Politikk som idékamp
- Author: Johannes Waage Løvhaug
- Language: Norwegian
- Subject: The periodical Minerva (1957–1972)
- Genre: Non-fiction
- Publisher: Pax Forlag
- Publication date: November 2007
- Publication place: Norway
- Pages: 336 pp.
- ISBN: 978-82-530-3046-3 (13)

= Politikk som idékamp =

Politikk som idékamp: Et intellektuelt gruppeportrett av Minerva-kretsen 1957–1972 (English: Politics as Idea Struggle: An Intellectual Group Portrait of the Minerva Circle 1957–1972) is a 2007 book by Johannes W. Løvhaug. The book details the development and influence of the conservative periodical Minerva in post-war Norway. Its most distinguished editors, who were chiefly composed of students critical to the contemporaneous radicalisation of politics, are also portrayed. They are, together with the writers and the most loyal readers of periodical, described by Løvhaug as the "Minerva circle".

==Background==
At the time of publication, Johannes Løvhaug, aged 40, worked as a journalist for the periodical Apollon of the University of Oslo.

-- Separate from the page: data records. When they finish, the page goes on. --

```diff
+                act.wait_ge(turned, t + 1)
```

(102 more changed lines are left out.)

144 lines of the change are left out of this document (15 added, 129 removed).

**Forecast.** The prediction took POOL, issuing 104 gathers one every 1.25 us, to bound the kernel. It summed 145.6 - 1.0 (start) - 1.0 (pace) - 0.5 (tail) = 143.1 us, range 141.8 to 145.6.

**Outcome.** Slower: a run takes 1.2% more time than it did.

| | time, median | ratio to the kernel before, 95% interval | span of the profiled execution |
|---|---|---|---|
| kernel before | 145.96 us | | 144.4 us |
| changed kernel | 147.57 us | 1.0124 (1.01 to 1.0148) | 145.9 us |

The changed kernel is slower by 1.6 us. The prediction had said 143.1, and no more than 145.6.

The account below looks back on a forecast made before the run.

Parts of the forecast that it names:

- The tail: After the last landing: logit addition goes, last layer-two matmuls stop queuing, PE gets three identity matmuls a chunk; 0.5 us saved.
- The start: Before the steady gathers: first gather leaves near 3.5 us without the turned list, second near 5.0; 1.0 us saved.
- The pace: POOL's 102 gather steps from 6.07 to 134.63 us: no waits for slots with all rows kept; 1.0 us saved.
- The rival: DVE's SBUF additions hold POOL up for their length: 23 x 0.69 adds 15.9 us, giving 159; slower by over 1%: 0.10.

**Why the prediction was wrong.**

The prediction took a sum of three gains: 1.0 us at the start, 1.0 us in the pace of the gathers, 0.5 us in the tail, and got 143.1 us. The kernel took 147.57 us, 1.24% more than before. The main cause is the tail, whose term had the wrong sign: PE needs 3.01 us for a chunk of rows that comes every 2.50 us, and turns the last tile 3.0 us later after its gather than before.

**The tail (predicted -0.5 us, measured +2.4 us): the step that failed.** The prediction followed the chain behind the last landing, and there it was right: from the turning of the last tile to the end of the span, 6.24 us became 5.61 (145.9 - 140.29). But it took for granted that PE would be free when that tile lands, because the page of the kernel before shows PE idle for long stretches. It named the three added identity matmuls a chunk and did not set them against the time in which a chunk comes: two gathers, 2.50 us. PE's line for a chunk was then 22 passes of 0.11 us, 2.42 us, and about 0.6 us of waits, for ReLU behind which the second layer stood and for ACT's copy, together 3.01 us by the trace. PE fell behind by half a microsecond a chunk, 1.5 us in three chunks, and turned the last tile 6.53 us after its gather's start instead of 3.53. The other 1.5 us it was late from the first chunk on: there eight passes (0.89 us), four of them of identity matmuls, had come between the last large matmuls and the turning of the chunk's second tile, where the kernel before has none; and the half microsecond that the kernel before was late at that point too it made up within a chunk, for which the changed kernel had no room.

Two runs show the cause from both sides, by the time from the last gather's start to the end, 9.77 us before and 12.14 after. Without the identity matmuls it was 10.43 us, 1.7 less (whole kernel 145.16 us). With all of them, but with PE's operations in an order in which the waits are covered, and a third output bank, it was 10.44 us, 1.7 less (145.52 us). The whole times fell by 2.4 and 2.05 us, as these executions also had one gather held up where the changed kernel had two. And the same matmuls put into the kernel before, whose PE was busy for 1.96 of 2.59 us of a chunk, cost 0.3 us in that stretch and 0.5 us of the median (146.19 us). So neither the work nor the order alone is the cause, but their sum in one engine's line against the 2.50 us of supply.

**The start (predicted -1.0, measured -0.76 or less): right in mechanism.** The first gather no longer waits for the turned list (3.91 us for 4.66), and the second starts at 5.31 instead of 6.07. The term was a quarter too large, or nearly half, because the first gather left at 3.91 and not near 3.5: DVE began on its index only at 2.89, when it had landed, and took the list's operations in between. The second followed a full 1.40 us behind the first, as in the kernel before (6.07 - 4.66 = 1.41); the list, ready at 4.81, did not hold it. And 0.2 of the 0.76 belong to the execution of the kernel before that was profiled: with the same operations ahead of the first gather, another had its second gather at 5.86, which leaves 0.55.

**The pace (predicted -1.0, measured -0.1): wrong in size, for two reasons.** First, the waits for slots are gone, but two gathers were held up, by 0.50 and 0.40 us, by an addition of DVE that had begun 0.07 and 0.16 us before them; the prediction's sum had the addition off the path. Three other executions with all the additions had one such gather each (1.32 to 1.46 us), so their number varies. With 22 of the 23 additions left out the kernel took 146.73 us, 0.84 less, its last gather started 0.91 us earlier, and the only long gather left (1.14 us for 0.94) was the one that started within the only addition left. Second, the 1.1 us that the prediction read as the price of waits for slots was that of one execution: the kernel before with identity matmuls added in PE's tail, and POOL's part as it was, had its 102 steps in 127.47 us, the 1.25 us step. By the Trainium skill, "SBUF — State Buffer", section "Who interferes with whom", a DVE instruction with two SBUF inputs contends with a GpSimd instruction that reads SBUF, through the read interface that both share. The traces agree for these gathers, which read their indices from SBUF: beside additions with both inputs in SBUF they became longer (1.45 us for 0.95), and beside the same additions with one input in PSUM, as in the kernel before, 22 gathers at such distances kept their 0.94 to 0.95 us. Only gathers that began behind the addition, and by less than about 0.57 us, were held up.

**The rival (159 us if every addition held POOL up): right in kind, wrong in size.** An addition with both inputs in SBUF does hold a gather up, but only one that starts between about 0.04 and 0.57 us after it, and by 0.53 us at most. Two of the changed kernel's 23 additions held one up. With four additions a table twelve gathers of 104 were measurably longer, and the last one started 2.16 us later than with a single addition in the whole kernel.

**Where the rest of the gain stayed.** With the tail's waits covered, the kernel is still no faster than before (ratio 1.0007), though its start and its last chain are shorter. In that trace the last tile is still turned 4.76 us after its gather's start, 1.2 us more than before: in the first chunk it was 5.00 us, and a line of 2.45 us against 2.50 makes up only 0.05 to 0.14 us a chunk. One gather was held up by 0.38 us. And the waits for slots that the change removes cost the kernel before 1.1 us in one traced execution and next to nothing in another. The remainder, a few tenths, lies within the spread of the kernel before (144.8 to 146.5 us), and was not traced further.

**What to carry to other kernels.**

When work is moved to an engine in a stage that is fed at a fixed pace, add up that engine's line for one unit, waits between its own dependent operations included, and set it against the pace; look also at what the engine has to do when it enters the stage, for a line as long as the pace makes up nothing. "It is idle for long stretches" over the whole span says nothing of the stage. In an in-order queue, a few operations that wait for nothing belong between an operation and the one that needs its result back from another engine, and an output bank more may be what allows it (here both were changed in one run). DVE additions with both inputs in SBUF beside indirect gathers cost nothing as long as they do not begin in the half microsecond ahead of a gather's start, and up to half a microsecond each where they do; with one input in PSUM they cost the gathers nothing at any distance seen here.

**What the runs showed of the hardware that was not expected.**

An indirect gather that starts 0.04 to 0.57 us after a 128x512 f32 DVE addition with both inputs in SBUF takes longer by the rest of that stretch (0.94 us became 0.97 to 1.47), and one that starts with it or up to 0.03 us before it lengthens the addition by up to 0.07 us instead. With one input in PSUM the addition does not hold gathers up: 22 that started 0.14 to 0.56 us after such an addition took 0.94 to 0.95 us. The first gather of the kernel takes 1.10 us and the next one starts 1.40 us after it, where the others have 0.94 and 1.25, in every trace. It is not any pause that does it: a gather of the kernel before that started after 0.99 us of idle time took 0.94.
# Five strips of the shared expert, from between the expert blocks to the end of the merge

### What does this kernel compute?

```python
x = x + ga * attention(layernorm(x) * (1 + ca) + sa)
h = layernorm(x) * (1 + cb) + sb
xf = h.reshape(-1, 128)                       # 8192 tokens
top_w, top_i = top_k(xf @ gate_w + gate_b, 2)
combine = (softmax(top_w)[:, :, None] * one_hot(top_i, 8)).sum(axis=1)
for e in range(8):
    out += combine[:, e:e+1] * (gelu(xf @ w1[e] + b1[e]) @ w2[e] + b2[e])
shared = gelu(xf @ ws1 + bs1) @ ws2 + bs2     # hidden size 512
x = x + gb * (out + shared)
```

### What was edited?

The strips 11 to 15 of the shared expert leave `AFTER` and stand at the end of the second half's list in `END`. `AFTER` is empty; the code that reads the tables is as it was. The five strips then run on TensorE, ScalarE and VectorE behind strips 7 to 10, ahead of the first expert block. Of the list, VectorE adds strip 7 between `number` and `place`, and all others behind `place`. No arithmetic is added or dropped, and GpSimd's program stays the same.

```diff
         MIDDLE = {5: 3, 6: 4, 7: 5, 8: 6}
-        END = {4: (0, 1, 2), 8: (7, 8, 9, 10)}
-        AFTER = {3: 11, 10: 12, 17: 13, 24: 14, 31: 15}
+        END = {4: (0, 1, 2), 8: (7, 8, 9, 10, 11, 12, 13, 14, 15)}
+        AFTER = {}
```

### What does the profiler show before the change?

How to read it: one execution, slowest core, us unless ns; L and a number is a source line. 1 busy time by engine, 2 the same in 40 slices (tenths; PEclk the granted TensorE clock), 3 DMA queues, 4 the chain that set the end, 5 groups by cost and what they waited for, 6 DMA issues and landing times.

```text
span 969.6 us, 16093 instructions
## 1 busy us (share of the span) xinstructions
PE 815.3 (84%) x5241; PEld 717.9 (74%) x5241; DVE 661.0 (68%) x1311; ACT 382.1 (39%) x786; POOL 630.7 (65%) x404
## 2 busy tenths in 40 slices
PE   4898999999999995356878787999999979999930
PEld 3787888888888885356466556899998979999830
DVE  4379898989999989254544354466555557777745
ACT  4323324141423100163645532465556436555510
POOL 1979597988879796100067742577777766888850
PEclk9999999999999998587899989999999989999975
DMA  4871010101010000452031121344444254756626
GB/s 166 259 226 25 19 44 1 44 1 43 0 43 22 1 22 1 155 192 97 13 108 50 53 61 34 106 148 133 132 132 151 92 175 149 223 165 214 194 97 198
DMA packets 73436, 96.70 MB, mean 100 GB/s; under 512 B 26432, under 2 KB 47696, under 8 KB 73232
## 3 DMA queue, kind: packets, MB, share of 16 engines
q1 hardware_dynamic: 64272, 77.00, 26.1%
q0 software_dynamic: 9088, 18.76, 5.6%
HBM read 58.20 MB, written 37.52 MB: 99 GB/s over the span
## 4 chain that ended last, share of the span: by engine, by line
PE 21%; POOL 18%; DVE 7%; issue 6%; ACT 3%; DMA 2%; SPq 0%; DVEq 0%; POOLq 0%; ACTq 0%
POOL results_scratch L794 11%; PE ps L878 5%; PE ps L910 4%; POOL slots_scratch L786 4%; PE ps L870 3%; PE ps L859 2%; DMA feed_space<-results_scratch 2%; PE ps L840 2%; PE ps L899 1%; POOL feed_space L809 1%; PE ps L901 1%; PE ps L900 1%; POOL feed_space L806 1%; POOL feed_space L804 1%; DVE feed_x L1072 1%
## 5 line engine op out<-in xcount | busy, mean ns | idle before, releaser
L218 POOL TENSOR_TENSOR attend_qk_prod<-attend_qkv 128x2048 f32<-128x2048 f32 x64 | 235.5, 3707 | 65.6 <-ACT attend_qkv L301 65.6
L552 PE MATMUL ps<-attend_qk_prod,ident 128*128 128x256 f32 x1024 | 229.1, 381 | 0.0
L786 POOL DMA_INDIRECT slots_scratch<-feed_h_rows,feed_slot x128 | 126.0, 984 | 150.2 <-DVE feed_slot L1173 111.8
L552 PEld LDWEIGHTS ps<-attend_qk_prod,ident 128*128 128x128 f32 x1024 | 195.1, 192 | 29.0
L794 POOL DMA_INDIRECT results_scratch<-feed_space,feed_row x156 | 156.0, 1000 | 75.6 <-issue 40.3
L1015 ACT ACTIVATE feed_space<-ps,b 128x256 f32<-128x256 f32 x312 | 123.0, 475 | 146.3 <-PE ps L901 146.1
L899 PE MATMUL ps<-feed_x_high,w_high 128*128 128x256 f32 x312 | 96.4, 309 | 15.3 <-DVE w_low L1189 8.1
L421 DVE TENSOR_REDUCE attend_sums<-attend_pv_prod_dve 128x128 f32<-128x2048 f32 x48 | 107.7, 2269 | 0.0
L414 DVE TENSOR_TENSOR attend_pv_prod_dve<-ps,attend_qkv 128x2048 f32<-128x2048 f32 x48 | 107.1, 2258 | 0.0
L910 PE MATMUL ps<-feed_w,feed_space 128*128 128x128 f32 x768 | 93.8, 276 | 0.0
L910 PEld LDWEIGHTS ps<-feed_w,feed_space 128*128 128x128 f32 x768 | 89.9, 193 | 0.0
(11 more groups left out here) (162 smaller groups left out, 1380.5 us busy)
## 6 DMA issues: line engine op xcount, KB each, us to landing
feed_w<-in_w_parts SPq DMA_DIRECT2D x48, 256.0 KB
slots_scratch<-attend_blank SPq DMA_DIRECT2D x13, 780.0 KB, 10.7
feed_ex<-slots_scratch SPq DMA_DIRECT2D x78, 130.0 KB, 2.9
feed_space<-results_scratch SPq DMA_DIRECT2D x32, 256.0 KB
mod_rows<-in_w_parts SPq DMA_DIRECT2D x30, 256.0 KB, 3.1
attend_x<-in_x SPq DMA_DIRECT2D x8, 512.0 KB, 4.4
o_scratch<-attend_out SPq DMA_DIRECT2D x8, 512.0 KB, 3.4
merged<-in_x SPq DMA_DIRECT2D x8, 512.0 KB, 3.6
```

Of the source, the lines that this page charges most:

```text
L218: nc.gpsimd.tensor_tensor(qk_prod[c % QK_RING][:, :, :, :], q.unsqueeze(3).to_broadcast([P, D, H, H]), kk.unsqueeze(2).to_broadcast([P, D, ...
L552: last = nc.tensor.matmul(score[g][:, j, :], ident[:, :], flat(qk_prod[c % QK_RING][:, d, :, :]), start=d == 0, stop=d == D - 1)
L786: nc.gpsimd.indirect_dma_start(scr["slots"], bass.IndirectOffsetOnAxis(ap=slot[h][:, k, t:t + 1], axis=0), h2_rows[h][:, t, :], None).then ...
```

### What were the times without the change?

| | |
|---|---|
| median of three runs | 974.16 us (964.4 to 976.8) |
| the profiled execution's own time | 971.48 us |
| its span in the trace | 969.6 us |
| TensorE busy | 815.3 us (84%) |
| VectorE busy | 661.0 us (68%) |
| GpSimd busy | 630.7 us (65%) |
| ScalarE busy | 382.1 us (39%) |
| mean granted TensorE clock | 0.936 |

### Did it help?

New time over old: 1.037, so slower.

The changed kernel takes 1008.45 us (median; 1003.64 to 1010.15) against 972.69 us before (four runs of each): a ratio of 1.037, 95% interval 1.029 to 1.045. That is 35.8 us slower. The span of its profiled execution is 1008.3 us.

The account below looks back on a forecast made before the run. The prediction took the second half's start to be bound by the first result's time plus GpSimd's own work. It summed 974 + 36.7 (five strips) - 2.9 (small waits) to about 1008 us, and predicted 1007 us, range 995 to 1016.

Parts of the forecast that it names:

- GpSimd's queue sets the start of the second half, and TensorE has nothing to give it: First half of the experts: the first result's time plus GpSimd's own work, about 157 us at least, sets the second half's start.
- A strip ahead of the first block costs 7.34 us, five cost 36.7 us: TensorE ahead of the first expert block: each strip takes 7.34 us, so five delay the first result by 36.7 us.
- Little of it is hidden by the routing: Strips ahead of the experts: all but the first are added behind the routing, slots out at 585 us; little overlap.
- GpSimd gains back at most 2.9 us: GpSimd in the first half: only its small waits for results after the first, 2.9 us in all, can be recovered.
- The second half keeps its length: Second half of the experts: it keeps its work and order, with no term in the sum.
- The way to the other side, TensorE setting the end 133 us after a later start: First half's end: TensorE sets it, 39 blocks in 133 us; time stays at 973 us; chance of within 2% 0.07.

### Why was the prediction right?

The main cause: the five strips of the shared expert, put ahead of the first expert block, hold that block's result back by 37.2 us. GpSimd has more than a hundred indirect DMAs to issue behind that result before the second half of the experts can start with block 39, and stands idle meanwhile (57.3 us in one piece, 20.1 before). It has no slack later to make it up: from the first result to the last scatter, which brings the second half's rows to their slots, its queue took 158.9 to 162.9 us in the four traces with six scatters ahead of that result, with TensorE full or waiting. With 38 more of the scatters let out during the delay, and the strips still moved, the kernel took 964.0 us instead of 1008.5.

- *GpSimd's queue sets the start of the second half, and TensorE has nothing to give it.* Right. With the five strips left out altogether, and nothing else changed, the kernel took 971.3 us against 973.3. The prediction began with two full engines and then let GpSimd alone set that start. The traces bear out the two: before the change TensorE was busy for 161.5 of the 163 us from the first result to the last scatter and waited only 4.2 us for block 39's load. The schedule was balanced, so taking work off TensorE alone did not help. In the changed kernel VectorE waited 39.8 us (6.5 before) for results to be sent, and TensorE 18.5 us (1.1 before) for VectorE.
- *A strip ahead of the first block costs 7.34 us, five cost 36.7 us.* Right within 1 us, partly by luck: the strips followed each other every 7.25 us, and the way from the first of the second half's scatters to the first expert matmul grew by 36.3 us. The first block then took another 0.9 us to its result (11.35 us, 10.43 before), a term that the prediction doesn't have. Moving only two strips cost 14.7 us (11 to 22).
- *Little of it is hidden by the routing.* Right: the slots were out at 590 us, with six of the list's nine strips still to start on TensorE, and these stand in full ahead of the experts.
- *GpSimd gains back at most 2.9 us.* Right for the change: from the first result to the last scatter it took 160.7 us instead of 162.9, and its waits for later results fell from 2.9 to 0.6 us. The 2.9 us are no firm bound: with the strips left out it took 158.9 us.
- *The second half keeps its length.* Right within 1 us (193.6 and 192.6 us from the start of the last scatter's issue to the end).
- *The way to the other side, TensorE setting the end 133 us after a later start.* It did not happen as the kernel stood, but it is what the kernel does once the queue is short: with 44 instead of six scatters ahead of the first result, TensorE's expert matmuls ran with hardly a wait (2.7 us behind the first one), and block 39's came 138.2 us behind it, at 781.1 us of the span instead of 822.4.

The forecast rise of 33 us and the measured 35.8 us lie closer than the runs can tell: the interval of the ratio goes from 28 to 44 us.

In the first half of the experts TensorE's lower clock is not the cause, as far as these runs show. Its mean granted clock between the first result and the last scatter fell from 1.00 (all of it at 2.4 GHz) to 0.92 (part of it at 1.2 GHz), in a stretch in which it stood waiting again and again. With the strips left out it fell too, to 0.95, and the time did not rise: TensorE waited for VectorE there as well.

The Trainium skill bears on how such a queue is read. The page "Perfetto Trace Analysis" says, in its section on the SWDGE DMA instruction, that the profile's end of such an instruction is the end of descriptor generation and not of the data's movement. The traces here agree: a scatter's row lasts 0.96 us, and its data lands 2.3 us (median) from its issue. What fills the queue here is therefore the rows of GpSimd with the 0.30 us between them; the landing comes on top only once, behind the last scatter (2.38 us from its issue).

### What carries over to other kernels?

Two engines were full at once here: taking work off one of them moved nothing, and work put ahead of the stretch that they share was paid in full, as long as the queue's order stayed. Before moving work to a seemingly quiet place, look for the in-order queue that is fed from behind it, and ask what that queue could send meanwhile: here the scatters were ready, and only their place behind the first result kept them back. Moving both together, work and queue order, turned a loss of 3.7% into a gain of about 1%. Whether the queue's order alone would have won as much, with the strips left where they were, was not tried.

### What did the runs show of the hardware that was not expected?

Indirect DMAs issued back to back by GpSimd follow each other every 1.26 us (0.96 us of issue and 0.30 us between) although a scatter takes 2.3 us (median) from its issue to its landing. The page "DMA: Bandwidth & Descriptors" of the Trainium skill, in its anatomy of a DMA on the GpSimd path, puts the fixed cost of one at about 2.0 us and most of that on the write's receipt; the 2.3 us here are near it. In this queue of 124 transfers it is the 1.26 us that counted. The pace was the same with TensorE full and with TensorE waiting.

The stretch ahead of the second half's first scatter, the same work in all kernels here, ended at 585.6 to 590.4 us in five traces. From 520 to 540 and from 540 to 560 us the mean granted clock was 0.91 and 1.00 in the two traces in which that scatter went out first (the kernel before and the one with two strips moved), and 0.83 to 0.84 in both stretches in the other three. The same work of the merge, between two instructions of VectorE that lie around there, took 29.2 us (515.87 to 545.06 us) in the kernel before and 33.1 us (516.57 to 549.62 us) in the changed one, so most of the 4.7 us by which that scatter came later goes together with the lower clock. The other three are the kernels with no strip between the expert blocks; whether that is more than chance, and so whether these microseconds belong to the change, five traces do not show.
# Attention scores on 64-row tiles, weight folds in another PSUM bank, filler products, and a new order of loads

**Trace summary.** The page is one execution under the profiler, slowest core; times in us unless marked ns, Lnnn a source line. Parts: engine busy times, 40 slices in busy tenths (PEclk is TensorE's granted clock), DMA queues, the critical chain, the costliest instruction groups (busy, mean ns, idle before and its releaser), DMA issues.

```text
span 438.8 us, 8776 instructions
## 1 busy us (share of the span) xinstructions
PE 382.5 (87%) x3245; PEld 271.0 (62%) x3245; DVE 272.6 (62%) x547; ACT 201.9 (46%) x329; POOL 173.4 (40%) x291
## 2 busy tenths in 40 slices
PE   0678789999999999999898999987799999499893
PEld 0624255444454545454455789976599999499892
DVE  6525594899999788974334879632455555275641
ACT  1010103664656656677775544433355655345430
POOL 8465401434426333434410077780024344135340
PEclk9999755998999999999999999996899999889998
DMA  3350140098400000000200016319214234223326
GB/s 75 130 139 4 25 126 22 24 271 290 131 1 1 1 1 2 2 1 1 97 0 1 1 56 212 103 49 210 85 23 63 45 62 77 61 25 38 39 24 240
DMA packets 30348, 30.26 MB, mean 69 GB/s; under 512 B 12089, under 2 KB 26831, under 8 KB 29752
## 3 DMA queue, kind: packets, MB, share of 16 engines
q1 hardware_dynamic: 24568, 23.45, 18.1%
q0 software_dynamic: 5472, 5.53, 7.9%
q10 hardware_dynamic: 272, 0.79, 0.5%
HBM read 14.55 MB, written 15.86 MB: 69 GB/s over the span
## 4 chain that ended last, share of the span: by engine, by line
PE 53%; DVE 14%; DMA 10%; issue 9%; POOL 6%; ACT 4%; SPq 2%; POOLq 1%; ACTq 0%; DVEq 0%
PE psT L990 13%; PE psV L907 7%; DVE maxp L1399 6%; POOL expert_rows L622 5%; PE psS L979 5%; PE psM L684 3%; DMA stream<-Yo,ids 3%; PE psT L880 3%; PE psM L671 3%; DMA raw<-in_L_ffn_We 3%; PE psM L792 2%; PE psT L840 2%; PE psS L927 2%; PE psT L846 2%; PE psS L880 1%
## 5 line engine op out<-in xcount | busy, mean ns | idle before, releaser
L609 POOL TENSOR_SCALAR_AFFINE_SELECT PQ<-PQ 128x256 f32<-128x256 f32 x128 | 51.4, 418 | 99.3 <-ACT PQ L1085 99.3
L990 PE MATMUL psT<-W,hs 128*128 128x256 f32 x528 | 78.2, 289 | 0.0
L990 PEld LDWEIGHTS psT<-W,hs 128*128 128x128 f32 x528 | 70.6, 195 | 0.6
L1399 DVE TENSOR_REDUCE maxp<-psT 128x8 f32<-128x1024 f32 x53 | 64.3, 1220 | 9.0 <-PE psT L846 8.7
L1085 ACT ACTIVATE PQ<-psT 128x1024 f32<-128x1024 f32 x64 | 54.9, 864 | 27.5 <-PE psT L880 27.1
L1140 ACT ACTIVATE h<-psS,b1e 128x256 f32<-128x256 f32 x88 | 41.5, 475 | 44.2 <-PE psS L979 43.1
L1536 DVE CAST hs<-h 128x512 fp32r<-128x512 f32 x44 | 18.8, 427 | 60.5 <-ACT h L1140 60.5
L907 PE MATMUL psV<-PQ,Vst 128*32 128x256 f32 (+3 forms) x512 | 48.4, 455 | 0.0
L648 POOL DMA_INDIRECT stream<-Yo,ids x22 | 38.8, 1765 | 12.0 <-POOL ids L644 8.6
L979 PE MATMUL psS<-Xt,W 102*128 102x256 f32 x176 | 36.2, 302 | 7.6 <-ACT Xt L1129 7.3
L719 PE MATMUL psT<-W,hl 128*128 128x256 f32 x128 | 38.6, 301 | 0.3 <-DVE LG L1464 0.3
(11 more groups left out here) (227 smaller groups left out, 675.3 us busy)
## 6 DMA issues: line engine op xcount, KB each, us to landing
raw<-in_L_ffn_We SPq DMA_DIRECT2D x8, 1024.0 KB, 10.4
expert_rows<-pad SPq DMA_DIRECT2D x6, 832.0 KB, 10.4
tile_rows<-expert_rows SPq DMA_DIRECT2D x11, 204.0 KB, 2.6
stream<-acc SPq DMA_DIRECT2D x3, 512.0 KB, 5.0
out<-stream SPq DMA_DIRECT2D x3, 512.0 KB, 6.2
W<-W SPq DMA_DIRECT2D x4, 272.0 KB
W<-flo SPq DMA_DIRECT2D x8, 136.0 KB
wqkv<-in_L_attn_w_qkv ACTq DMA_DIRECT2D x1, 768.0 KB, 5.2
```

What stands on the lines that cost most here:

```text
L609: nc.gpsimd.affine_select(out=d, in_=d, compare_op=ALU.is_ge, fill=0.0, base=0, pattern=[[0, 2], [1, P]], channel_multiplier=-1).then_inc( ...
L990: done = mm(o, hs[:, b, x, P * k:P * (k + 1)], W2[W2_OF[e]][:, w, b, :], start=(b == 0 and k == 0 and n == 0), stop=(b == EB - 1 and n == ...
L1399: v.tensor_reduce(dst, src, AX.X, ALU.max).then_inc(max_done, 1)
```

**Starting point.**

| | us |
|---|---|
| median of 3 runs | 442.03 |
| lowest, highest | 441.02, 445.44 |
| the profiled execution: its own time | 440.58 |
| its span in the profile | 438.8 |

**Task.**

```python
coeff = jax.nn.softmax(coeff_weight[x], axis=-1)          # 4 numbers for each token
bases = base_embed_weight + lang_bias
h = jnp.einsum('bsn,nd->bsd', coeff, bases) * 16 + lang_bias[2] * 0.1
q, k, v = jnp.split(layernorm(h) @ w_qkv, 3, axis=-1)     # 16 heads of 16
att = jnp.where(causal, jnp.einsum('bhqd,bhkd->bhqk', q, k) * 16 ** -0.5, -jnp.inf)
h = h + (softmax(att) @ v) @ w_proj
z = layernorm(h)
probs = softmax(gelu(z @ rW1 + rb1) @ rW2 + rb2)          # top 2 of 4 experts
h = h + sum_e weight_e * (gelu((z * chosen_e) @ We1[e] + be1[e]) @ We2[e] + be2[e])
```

In a 2007 interview with the left-wing weekly Morgenbladet, he stated that he wanted to study how the editors of Minerva criticised positivism from a conservative perspective. Løvhaug states in the foreword of the book that it has two major purposes. One is to clarify the framework of the circle's activity, its political environment, what its purpose was and in which surroundings it operated. The other is to discover what kind of ideas were of importance to the circle and what kind of conservatism and ideological debate evolved from the periodical and the activity of the affiliated editors.

==Content==

"The Minerva-circle found themselves in combat on multiple intellectual arenas: They felt squeezed between the Labour Party state and the free enterprise liberalism and tried to create a platform for a third, conservative point of view in Norwegian politics."
— Johannes Løvhaug: Politikk som idékamp, p. 12

The book is divided into three parts, with 13 chapters each, in addition to the introduction and the epilogue. The first part is named "En krets og et tidsskrift" ("A circle and a periodical"), the second "Det prepolitiske" ("The pre-political") and the third "Det politiske" ("The political").

==Publication==
Politikk som idékamp was published by the Norwegian left-wing publishing company Pax Forlag, together with the book Fra den annen front by the former Minerva editor Lars Roar Langslet. This happened in 2007, 50 years after the re-establishment of the periodical.

==Reception==
The book received mixed critics by reviewers. In a review for the Norwegian Broadcasting Corporation, Tarjei Skirbekk stated that it was "a good book", and that Løvhaug delivered an "interesting approach to the history of the Minerva circle and the society within which it operated". However, Skirbekk criticised Løvhaug for having overestimated the influence and significance of the periodical. Bernt Hagtvet stated in his review for Stavanger Aftenblad that the book was a "fine study", and that it brought back "the loss of a caring right". Conversely, Ottar Brox, writing for the far-left daily newspaper Klassekampen, labelled the book a "paradoxical celebration of the front figures of the right-wing revolution". In an article published in the left-liberal weekly Morgenbladet, journalist Pål Veiden opined that the book was too sympathetically inclined to the Minerva circle, and that it told many uninteresting details about the periodical.